YOUR ASSIGNMENT
Scan the entries that follow and copy out every line containing "decay".

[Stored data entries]

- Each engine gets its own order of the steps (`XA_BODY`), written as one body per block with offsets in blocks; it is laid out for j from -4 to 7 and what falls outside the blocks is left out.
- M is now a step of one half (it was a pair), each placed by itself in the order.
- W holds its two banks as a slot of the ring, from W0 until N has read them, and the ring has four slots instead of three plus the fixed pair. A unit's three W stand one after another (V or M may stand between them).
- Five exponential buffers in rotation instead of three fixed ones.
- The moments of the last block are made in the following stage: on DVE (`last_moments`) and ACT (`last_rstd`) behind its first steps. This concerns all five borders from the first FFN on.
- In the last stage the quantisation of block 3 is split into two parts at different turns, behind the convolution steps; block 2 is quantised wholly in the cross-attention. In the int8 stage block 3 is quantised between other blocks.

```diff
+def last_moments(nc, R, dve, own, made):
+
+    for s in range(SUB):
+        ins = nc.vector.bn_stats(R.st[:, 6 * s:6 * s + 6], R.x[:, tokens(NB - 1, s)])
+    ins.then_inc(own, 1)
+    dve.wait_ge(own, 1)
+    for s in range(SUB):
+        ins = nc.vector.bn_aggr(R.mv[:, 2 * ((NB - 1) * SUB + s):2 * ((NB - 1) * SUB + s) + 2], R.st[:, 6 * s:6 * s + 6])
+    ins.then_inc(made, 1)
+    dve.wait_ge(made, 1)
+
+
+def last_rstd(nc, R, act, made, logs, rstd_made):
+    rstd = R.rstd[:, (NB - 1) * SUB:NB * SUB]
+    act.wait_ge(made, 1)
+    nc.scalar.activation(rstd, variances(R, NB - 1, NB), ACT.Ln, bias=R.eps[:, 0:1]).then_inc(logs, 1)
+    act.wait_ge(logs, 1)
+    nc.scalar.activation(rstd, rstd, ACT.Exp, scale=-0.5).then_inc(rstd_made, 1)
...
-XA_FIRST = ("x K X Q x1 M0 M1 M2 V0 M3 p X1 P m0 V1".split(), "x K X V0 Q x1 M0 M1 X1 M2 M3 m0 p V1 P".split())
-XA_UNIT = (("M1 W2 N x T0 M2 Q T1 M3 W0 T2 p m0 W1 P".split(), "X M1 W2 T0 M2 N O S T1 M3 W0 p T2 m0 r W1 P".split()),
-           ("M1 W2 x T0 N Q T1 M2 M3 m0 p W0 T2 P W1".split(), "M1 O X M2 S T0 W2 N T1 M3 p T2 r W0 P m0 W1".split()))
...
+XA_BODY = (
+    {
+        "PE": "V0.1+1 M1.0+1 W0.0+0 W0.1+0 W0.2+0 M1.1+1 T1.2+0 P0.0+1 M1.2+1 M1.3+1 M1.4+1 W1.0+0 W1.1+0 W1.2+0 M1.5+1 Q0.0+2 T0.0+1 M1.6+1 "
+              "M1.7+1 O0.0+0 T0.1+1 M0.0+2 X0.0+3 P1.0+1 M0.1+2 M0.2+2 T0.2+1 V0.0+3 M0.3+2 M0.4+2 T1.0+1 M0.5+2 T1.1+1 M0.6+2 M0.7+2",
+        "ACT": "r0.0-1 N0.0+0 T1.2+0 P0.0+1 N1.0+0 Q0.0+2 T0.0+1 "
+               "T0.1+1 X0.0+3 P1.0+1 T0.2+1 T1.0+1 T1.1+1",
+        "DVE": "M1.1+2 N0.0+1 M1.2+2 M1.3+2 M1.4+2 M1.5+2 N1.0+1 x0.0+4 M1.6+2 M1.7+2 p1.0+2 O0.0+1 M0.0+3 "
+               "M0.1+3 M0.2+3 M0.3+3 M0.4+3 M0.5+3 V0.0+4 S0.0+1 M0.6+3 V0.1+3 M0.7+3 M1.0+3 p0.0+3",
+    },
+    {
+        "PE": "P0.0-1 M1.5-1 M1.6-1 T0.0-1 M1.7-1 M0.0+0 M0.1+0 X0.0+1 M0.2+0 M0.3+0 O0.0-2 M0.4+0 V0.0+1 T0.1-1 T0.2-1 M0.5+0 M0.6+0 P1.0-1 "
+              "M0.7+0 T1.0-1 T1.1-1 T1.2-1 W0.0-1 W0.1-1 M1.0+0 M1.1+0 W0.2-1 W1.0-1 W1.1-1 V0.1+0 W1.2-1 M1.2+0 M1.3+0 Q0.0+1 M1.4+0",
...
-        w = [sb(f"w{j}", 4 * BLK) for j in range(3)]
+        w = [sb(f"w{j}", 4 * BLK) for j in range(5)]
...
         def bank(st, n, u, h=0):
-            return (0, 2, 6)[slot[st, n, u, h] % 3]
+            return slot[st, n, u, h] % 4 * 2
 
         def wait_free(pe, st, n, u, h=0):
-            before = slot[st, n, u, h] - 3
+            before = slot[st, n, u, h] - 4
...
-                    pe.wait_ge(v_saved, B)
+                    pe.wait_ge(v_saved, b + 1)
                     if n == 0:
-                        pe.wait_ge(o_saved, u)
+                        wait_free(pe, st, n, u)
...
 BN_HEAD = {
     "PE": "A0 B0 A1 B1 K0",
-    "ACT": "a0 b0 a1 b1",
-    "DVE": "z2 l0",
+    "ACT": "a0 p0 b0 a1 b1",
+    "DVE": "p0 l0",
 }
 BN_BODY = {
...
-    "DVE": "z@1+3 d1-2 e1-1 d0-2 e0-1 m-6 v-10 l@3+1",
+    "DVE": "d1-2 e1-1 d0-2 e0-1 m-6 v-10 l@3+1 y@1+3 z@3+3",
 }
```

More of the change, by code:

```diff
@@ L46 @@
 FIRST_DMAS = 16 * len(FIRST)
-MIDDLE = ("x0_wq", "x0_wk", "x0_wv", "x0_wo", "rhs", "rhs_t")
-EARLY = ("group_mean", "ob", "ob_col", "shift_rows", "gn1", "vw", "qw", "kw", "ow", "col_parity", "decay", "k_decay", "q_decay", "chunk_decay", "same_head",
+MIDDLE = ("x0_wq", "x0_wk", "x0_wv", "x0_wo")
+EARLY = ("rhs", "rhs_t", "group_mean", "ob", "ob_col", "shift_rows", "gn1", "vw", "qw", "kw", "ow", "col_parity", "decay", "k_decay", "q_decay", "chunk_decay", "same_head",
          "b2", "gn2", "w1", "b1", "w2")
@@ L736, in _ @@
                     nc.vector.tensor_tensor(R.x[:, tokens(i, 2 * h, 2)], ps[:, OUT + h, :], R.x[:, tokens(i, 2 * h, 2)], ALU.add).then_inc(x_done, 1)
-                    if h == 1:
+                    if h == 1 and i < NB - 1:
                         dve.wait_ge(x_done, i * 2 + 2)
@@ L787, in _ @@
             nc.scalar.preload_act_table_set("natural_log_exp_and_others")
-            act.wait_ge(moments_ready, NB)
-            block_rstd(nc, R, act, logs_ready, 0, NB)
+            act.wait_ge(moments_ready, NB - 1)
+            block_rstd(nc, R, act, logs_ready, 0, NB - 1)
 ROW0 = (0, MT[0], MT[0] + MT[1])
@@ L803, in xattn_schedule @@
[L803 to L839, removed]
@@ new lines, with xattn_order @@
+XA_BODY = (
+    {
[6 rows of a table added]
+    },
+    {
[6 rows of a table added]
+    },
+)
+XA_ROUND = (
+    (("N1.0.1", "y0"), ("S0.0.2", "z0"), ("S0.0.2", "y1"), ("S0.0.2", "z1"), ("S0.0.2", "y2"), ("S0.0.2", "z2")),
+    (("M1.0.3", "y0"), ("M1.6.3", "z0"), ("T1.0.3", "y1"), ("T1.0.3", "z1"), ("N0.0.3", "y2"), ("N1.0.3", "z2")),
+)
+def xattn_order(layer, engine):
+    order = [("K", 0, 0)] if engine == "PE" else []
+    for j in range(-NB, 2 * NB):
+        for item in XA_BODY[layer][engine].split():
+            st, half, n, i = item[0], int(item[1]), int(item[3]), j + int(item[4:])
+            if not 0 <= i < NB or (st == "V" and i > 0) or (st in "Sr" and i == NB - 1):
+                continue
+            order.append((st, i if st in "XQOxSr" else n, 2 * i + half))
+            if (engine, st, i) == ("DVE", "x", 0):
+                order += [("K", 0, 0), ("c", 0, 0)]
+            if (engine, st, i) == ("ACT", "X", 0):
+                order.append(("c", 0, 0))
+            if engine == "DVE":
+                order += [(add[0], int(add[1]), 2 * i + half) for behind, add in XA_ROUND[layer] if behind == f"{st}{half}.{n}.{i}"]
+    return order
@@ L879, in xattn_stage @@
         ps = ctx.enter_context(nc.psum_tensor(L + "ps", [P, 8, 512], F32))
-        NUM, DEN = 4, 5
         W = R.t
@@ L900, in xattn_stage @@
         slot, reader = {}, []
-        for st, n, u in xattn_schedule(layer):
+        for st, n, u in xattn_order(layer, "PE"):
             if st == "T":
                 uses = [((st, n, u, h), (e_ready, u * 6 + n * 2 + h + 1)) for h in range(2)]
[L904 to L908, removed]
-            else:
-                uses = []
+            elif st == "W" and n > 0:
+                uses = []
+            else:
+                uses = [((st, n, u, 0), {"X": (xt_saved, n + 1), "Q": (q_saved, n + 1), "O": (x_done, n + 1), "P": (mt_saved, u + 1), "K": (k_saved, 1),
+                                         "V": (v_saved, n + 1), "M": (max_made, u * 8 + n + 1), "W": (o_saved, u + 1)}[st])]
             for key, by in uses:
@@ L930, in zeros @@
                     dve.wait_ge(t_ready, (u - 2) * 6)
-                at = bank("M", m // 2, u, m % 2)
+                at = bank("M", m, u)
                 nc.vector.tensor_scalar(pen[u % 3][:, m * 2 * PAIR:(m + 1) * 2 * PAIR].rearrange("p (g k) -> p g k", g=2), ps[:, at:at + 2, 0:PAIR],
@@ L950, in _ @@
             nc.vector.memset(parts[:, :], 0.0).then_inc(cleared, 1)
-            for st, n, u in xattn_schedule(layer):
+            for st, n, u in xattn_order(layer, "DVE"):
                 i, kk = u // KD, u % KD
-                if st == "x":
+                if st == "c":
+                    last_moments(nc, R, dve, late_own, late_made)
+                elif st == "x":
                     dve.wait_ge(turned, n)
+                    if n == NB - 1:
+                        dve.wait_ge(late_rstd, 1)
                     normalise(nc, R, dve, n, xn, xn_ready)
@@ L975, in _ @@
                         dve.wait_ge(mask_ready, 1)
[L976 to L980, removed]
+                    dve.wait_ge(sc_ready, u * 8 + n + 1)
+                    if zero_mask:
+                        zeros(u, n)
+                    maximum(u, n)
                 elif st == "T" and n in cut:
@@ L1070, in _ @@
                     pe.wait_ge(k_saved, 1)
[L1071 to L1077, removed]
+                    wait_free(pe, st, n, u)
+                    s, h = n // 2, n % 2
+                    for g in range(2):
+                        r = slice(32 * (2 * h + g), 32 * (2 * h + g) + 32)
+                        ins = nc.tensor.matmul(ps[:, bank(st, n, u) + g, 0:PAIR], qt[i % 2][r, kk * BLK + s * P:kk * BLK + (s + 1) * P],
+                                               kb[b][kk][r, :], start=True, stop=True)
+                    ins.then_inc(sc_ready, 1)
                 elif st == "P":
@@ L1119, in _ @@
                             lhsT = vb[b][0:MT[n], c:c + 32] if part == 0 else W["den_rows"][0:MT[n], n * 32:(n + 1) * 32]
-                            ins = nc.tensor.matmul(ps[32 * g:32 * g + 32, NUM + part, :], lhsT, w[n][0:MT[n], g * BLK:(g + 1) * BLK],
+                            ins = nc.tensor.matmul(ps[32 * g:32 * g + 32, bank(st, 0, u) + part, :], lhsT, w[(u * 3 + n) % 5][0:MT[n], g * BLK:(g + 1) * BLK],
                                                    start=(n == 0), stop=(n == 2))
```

RESULT
-EARLY = ("group_mean", "ob", "ob_col", "shift_rows", "gn1", "vw", "qw", "kw", "ow", "col_parity", "decay", "k_decay", "q_decay", "chunk_decay", "same_head",
+EARLY = ("rhs", "rhs_t", "group_mean", "ob", "ob_col", "shift_rows", "gn1", "vw", "qw", "kw", "ow", "col_parity", "decay", "k_decay", "q_decay", "chunk_decay", "same_head",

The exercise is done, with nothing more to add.